EXERCISE DETAILS:
Copy out each line of the data that contains "into".

SUPPLIED MATERIAL:
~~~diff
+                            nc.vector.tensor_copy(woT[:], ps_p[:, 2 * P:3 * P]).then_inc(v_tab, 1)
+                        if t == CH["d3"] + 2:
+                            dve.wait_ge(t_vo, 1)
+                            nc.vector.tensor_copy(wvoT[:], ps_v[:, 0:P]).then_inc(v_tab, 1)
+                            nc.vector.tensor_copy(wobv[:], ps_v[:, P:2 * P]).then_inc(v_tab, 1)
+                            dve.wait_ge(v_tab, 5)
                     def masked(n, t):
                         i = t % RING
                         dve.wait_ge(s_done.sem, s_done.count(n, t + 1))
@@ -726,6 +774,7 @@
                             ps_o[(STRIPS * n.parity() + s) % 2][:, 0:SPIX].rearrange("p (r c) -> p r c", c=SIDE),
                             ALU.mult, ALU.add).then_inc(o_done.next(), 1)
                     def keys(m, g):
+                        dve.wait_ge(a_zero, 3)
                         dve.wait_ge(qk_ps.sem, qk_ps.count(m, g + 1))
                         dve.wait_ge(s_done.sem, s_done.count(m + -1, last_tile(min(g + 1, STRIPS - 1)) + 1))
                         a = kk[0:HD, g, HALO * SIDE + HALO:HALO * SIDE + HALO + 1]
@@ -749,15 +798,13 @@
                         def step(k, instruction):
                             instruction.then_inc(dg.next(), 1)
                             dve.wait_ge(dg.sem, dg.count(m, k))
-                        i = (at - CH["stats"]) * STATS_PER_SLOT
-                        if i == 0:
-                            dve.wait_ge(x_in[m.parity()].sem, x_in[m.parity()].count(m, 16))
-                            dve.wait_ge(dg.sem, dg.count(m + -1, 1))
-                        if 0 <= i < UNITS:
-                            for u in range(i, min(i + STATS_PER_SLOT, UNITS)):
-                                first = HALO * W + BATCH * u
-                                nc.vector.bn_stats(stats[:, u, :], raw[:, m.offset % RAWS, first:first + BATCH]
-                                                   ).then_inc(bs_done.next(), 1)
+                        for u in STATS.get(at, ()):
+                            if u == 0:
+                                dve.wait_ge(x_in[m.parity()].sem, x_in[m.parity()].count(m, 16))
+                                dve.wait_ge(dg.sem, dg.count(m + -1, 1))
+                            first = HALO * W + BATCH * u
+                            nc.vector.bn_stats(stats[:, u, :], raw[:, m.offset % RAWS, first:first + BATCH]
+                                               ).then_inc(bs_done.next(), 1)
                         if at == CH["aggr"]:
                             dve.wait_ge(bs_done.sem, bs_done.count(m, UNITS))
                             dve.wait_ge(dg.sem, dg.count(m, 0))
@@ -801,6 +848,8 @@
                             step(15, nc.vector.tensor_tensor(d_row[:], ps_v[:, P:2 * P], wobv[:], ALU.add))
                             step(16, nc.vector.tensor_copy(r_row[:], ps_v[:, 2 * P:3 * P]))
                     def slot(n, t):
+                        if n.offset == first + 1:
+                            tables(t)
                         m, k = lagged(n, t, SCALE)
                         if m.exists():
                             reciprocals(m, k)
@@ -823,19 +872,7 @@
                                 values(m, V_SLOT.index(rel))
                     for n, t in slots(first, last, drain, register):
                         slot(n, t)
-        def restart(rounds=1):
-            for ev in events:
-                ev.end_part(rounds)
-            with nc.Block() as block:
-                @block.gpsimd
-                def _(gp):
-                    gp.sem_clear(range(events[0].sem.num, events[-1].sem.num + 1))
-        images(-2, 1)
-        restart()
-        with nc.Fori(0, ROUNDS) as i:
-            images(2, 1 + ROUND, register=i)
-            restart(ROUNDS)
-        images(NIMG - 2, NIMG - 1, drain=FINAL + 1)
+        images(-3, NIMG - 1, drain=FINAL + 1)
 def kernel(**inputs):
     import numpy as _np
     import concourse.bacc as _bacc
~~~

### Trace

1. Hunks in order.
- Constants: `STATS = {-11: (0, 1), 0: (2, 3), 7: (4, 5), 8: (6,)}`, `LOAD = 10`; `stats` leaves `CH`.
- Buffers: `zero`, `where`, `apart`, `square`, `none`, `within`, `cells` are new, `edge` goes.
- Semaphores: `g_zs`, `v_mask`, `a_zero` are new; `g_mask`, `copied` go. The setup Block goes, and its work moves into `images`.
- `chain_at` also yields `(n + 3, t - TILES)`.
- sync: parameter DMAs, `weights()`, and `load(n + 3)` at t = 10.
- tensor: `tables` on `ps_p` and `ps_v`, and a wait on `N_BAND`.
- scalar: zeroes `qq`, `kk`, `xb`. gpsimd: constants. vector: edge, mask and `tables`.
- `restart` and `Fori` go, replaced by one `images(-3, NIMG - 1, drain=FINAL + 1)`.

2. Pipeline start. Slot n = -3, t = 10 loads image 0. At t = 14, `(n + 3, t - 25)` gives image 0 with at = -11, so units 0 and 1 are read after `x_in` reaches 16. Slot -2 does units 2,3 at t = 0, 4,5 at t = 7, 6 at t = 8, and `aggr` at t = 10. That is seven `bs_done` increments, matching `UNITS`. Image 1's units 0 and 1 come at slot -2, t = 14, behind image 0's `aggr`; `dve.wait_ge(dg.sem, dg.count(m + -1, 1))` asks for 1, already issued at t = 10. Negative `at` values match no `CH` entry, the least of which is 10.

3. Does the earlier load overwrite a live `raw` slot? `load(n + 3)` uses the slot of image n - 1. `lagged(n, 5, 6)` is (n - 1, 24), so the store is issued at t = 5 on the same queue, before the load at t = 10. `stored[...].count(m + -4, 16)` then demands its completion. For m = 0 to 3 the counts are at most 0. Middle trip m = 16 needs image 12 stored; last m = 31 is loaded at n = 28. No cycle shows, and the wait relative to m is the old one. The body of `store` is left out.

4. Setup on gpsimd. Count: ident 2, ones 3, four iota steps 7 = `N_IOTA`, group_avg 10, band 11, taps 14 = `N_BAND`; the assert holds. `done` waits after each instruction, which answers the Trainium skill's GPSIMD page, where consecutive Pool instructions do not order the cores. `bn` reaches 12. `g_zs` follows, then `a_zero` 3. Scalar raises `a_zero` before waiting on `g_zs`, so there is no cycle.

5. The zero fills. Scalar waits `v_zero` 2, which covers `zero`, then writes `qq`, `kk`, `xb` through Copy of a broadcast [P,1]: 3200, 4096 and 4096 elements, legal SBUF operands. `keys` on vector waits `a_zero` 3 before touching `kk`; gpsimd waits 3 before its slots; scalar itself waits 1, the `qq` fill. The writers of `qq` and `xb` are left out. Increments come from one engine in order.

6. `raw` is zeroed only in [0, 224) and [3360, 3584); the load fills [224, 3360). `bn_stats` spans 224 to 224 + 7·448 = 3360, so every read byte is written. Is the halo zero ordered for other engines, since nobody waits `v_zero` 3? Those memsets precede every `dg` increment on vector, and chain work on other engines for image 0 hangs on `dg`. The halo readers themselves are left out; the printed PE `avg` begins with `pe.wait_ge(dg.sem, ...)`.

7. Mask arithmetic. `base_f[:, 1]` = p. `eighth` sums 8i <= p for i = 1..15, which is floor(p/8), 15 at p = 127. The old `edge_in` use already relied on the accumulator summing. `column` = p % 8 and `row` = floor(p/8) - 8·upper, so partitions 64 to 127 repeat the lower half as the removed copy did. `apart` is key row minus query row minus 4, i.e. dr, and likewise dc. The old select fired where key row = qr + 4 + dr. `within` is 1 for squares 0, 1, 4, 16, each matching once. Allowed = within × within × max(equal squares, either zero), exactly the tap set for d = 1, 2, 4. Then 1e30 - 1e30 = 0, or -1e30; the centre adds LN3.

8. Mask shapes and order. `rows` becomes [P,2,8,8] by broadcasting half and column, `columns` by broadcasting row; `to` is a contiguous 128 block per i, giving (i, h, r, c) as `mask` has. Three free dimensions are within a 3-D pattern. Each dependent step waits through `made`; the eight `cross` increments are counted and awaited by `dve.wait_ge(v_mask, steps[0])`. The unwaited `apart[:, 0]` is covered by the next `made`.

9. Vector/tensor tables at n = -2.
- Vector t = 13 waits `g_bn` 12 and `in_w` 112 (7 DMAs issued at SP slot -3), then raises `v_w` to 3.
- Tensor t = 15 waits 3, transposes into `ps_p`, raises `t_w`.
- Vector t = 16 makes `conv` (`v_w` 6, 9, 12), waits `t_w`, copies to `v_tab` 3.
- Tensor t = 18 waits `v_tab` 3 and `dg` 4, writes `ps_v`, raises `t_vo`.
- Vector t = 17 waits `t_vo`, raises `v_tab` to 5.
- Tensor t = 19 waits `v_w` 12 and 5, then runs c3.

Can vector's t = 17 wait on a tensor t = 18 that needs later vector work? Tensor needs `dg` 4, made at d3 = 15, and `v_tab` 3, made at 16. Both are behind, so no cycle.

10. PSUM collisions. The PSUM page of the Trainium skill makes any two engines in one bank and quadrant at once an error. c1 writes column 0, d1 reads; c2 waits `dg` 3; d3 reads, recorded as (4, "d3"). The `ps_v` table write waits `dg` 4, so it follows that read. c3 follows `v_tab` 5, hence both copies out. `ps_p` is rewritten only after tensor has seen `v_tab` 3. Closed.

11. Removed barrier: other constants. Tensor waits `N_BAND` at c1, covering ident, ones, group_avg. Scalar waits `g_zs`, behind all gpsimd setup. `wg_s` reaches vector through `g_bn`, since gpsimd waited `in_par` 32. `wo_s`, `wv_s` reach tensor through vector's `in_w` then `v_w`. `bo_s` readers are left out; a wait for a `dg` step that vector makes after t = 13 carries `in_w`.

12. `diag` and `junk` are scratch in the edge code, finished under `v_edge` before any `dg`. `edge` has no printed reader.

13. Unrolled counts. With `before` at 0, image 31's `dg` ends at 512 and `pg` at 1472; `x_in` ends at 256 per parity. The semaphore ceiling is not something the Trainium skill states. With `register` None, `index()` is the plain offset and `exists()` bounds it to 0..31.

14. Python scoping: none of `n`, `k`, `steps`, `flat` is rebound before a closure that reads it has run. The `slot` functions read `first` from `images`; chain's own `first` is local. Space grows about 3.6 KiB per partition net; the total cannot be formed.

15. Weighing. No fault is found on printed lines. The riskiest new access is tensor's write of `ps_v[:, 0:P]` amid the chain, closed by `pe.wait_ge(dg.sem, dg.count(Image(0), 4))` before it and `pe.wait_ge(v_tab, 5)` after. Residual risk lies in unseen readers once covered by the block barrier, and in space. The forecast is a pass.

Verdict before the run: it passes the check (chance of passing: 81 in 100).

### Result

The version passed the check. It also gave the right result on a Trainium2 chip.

OUTPUT:
- Semaphores: `g_zs`, `v_mask`, `a_zero` are new; `g_mask`, `copied` go. The setup Block goes, and its work moves into `images`.
- Tensor t = 15 waits 3, transposes into `ps_p`, raises `t_w`.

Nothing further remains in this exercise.